# [Your objective]
Give the number of lines in the data that contain "WRING", and nothing more.

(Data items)

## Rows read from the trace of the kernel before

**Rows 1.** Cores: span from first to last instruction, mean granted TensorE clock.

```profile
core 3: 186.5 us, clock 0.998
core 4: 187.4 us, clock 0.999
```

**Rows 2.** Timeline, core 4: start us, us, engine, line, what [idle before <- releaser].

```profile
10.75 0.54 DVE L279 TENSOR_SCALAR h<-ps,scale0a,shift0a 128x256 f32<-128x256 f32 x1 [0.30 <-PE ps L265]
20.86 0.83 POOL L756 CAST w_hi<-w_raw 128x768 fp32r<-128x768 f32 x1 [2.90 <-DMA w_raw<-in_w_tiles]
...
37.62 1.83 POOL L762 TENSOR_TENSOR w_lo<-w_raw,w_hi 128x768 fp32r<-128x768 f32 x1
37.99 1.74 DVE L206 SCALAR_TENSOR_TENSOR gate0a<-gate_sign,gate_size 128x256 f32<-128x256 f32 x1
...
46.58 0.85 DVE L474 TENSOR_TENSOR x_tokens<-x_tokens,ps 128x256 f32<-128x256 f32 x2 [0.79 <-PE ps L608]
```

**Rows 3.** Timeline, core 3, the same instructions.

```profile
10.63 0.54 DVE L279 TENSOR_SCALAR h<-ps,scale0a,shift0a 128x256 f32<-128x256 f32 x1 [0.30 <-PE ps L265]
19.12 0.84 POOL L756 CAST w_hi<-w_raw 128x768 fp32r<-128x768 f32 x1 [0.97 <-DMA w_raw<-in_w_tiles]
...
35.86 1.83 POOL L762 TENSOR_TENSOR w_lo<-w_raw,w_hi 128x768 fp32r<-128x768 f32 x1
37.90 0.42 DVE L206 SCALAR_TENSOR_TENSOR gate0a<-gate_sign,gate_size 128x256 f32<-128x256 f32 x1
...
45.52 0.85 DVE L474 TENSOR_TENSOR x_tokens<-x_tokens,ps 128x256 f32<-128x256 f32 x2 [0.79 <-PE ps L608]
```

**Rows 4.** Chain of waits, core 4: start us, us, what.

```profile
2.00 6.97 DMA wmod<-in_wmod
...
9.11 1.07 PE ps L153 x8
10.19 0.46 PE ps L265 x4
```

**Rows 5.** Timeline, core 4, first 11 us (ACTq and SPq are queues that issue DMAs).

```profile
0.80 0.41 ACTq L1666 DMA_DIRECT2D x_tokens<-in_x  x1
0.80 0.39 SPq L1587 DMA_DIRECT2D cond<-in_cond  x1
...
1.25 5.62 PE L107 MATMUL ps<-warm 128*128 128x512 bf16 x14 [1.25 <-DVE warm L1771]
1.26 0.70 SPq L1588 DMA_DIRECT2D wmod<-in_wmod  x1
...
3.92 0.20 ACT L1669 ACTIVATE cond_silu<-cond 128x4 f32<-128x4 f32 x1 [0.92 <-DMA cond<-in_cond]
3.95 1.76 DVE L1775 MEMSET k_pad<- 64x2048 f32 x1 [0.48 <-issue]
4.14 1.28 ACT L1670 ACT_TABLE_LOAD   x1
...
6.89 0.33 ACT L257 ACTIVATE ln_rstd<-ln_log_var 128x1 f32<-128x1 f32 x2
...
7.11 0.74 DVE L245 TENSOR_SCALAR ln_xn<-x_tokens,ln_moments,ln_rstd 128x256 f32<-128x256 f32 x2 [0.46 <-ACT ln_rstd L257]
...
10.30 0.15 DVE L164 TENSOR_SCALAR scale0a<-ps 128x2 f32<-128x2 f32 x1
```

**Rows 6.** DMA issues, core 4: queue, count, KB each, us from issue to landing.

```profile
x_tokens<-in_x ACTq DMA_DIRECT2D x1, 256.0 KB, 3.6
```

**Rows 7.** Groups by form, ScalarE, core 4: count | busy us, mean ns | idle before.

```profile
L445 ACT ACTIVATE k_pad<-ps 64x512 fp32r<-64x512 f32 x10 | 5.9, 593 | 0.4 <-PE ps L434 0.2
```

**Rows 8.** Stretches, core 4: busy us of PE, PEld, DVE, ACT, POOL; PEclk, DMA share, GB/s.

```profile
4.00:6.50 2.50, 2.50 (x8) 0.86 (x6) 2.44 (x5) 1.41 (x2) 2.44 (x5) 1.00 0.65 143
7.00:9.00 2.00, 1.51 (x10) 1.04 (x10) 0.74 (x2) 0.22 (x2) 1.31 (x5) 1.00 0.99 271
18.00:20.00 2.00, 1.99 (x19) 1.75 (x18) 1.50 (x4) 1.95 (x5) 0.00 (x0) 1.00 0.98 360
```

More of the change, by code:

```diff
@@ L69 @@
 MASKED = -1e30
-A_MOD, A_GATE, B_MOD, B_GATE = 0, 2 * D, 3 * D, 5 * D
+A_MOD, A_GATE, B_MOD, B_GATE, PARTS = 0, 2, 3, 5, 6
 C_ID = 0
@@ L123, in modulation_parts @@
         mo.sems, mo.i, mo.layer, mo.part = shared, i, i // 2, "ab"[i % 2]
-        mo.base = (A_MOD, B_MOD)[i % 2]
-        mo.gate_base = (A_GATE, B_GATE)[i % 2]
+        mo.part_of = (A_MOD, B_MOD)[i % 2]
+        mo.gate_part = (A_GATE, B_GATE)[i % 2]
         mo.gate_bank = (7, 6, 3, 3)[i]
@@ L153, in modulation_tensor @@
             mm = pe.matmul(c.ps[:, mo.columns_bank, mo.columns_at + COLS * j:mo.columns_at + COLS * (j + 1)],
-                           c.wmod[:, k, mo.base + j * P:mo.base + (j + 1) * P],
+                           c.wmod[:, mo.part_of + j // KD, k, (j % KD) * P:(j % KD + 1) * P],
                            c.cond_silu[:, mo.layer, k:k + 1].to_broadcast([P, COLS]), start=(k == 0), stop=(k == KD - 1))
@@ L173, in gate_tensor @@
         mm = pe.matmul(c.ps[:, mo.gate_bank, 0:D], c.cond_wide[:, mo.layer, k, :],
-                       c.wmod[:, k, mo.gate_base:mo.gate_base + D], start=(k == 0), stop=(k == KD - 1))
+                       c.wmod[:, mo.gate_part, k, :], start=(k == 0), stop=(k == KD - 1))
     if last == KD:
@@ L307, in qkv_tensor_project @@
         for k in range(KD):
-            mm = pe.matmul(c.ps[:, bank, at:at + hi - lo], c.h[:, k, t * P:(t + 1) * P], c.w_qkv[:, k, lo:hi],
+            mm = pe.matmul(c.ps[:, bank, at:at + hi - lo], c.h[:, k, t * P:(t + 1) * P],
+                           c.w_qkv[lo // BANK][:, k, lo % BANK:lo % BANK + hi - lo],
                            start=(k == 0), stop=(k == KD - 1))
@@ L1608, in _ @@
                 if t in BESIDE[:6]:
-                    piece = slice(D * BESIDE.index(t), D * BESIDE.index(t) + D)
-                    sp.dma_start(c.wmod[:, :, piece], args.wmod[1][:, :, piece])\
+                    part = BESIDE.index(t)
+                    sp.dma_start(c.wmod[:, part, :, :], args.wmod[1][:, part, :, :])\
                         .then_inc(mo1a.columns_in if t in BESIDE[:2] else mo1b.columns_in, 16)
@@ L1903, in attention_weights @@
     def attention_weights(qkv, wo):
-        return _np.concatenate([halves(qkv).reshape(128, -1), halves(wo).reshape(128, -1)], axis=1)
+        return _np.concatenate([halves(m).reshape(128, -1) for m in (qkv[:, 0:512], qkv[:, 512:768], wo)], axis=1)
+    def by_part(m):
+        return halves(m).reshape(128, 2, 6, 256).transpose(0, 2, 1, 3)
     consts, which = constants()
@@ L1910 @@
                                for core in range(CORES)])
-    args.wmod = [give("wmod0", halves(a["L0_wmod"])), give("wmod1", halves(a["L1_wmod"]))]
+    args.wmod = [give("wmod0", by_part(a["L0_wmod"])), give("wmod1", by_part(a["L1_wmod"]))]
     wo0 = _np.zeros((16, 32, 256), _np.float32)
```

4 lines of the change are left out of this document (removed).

--

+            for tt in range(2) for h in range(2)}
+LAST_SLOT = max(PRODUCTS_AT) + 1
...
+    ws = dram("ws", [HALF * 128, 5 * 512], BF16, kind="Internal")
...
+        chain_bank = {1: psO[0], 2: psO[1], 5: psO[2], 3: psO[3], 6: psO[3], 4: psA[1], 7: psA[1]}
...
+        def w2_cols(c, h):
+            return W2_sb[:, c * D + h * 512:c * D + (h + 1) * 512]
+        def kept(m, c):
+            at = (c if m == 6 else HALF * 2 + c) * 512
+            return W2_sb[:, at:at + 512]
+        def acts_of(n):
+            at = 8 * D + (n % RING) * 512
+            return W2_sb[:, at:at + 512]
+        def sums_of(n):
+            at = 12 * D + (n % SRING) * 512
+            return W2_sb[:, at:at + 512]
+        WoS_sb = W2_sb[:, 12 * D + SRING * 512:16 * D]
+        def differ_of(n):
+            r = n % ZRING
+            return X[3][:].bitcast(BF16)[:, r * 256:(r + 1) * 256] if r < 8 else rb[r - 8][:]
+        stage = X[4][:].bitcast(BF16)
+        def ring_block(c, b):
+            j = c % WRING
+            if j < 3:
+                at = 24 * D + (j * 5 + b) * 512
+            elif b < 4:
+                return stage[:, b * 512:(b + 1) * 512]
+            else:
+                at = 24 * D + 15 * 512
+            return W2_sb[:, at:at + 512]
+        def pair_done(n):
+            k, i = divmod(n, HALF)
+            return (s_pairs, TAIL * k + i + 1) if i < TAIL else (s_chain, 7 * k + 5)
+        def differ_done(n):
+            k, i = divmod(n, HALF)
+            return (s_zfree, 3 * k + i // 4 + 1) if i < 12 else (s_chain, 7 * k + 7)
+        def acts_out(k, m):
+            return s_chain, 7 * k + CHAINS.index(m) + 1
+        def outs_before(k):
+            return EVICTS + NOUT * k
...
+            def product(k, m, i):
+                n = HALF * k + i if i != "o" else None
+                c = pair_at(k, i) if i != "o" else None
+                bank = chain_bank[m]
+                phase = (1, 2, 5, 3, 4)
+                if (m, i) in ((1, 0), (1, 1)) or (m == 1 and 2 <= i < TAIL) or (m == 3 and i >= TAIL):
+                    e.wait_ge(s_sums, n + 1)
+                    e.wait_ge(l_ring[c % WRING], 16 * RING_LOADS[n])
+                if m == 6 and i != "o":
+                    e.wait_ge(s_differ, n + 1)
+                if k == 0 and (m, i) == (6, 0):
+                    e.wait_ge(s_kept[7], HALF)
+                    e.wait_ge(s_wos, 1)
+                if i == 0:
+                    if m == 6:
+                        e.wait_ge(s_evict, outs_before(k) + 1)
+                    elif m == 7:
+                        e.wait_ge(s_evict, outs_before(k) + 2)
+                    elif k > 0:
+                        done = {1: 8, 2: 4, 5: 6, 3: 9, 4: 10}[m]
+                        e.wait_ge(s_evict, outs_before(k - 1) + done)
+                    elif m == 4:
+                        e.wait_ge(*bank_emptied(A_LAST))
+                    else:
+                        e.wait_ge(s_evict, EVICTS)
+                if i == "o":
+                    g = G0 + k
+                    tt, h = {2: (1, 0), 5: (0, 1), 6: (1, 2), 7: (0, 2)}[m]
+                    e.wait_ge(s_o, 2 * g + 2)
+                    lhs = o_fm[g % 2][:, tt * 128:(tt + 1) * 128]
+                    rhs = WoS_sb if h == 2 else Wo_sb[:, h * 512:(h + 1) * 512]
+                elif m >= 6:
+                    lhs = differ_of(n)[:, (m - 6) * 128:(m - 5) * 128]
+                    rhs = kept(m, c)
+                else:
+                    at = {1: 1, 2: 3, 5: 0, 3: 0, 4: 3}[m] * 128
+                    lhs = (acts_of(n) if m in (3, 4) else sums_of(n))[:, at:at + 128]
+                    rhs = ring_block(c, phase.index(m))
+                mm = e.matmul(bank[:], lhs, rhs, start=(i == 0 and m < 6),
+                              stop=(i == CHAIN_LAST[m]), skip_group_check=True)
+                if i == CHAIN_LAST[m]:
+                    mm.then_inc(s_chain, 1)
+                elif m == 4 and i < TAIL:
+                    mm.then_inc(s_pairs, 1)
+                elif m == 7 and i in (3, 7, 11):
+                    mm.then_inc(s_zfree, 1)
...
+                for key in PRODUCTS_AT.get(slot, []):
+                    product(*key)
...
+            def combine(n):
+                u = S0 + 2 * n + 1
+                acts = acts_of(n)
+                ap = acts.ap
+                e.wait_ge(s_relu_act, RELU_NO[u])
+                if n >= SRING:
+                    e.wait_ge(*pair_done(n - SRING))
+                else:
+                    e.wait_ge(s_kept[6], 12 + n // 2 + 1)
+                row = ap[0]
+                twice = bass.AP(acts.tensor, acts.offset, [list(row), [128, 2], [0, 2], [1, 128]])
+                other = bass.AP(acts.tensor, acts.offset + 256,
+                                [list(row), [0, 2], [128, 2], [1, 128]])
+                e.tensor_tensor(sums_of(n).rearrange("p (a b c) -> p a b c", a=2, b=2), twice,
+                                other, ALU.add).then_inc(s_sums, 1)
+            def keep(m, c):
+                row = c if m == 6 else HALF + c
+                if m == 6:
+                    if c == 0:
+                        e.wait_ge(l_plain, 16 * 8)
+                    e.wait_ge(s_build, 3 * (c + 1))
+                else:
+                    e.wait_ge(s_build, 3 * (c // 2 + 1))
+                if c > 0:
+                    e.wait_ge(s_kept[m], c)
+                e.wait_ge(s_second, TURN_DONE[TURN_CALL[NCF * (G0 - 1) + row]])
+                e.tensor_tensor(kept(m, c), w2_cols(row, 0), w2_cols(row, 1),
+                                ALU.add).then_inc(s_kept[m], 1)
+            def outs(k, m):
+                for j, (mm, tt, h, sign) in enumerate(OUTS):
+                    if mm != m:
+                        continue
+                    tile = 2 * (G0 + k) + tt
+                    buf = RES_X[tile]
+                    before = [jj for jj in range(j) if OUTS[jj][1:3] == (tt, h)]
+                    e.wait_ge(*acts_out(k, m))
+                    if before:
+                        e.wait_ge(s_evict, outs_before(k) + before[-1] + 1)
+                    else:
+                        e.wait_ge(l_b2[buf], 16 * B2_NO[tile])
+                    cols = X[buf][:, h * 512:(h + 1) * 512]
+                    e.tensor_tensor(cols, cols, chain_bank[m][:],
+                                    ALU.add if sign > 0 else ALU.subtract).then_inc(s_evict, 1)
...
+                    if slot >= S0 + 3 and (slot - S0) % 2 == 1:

==

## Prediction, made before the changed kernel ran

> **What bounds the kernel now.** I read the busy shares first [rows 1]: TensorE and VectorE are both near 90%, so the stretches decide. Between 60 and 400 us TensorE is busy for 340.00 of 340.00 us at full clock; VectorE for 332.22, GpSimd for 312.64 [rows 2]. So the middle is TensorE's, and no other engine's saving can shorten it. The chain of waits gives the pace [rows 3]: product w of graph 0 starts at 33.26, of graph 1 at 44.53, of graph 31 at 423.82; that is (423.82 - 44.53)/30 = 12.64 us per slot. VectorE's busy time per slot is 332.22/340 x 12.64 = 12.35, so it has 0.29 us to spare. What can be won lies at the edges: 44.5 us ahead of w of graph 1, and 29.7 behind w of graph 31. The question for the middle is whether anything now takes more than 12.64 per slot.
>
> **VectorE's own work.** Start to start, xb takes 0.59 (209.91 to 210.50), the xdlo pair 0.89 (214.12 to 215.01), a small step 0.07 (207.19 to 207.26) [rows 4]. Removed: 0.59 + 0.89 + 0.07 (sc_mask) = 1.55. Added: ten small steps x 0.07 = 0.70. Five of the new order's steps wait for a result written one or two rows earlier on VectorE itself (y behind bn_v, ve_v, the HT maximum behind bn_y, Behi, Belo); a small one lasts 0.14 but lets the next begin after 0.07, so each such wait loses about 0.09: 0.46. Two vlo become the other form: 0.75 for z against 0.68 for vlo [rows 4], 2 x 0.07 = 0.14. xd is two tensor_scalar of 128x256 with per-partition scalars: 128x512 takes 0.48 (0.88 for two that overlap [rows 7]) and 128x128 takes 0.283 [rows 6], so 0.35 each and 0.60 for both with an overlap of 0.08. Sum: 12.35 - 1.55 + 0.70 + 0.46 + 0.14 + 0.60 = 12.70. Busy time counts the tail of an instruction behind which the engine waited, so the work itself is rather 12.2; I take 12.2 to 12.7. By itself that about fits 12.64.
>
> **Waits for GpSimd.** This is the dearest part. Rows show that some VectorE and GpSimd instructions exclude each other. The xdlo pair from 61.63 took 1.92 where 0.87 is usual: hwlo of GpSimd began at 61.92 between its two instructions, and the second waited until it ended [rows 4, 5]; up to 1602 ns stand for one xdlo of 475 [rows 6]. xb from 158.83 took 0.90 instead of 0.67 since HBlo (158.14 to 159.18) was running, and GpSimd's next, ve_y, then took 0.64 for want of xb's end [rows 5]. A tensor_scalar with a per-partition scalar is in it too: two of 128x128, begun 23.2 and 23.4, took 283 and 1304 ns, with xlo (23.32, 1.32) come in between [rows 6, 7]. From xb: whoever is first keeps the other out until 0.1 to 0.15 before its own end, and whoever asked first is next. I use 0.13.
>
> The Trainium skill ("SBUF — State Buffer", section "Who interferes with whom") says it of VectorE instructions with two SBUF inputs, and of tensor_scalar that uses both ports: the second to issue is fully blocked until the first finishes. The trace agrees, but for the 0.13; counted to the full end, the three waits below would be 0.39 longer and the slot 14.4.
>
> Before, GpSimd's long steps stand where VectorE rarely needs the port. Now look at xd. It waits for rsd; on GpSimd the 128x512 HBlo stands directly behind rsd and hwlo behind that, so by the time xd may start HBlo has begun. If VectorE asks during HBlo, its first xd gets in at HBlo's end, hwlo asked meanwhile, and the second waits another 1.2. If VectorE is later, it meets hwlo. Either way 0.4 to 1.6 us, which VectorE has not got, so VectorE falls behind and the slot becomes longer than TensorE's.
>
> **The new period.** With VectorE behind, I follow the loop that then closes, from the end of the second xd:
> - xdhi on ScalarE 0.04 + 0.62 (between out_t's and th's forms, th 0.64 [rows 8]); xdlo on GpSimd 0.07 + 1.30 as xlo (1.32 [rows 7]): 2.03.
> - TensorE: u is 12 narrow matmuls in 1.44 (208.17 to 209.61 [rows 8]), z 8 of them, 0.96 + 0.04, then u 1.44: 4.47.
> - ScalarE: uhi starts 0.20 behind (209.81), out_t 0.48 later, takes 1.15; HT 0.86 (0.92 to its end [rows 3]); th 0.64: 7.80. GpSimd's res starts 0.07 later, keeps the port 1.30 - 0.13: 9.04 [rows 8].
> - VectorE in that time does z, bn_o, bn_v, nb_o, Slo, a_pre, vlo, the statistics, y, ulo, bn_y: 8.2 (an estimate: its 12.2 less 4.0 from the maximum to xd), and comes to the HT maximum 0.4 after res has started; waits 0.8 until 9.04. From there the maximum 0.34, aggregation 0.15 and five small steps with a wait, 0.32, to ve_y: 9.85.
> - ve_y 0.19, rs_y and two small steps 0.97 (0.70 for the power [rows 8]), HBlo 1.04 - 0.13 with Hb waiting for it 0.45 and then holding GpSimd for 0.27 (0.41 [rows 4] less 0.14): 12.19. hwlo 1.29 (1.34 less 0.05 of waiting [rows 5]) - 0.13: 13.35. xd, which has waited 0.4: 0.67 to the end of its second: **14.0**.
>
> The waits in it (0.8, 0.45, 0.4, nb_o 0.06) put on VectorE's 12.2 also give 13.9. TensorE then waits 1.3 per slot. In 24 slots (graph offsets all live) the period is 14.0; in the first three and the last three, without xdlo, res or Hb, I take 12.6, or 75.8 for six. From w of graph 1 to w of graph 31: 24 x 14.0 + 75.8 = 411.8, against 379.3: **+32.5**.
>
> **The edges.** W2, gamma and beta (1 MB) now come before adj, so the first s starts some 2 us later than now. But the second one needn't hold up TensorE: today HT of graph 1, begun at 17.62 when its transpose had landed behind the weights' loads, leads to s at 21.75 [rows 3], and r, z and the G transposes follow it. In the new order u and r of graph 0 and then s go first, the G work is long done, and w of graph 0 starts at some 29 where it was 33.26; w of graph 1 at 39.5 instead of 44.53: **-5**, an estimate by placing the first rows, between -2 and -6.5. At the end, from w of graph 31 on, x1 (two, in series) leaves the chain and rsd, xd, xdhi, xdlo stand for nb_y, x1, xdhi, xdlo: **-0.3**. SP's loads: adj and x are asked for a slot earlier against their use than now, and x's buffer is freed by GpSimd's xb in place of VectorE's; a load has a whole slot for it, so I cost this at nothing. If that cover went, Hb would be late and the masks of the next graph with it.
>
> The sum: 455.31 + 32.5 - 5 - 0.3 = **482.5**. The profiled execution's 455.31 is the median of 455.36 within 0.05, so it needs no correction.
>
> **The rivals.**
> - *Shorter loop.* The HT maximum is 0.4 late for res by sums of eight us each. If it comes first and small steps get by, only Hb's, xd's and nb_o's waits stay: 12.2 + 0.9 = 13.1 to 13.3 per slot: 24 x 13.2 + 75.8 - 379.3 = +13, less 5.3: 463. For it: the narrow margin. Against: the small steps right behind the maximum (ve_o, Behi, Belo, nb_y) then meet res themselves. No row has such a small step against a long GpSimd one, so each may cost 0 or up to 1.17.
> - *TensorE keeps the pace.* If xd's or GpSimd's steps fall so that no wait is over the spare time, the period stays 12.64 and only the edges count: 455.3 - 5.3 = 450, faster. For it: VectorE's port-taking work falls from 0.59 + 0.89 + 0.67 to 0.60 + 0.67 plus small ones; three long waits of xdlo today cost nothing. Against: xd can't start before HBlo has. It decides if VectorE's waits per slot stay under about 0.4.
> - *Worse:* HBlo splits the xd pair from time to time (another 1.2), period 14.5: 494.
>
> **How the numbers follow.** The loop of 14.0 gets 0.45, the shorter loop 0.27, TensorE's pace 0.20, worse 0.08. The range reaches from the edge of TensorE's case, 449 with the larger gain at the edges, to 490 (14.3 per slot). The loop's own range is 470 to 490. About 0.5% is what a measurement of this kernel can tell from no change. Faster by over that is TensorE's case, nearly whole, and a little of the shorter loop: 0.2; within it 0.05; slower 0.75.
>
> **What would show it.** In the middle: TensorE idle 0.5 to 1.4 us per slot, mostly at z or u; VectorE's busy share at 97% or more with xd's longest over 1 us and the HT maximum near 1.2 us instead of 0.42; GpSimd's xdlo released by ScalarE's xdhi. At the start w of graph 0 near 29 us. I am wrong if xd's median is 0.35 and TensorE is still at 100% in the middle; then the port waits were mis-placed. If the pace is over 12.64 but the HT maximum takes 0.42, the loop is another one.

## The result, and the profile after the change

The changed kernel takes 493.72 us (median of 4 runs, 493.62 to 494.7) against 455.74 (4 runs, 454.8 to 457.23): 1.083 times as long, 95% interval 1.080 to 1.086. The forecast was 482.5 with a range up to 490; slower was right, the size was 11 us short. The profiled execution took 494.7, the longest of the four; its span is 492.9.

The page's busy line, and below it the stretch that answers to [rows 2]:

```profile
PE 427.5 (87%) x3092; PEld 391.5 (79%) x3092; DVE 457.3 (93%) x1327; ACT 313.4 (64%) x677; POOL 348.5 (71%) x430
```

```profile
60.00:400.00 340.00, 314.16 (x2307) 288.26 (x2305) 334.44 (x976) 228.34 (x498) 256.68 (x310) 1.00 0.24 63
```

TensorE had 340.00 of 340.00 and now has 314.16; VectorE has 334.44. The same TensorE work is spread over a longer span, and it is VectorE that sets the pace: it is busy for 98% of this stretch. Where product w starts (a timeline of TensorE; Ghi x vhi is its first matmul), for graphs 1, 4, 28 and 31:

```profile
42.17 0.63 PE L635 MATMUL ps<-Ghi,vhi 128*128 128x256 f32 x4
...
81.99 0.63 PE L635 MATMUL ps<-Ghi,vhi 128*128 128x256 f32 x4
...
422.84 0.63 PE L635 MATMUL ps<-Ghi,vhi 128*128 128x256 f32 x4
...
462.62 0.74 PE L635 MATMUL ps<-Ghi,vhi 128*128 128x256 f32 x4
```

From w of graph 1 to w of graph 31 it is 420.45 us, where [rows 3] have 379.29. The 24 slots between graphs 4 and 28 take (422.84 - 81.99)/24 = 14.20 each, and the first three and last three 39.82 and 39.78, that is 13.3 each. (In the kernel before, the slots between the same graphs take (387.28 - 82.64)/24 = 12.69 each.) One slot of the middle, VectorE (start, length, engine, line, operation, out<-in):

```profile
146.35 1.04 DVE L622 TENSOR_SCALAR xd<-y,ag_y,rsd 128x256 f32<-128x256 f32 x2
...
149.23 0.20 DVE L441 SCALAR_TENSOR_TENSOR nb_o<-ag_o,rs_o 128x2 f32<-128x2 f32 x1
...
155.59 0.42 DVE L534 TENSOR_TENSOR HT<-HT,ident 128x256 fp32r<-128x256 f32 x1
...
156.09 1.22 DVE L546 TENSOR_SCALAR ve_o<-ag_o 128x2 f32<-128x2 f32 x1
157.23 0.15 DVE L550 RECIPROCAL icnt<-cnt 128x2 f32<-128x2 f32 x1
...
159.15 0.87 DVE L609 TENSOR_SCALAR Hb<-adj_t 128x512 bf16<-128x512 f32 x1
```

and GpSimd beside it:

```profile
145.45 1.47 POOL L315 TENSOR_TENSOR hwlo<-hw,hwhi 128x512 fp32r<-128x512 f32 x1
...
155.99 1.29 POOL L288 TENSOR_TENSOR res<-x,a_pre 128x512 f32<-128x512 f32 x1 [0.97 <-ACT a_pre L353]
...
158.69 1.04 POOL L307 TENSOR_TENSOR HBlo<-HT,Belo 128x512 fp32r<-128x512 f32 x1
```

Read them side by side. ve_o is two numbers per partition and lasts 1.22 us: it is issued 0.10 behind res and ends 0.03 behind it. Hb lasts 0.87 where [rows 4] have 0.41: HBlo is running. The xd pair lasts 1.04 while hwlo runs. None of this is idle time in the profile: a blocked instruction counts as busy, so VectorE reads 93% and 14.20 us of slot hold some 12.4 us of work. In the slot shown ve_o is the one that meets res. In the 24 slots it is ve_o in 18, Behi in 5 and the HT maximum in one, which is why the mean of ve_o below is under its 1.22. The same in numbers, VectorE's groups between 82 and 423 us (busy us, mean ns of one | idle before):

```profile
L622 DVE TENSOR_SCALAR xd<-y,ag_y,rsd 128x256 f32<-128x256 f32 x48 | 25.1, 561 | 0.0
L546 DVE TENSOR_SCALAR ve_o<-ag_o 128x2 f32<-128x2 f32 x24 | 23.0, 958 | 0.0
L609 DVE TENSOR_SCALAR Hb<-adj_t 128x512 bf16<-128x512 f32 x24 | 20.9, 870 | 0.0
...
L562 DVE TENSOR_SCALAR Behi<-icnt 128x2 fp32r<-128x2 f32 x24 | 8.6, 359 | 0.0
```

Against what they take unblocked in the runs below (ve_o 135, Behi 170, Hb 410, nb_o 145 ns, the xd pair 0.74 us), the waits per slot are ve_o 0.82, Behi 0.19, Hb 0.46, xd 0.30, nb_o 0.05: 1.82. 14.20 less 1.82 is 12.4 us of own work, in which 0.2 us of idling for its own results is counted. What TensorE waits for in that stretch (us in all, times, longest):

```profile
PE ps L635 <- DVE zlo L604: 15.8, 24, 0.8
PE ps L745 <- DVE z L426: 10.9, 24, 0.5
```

# [Result for this task]
2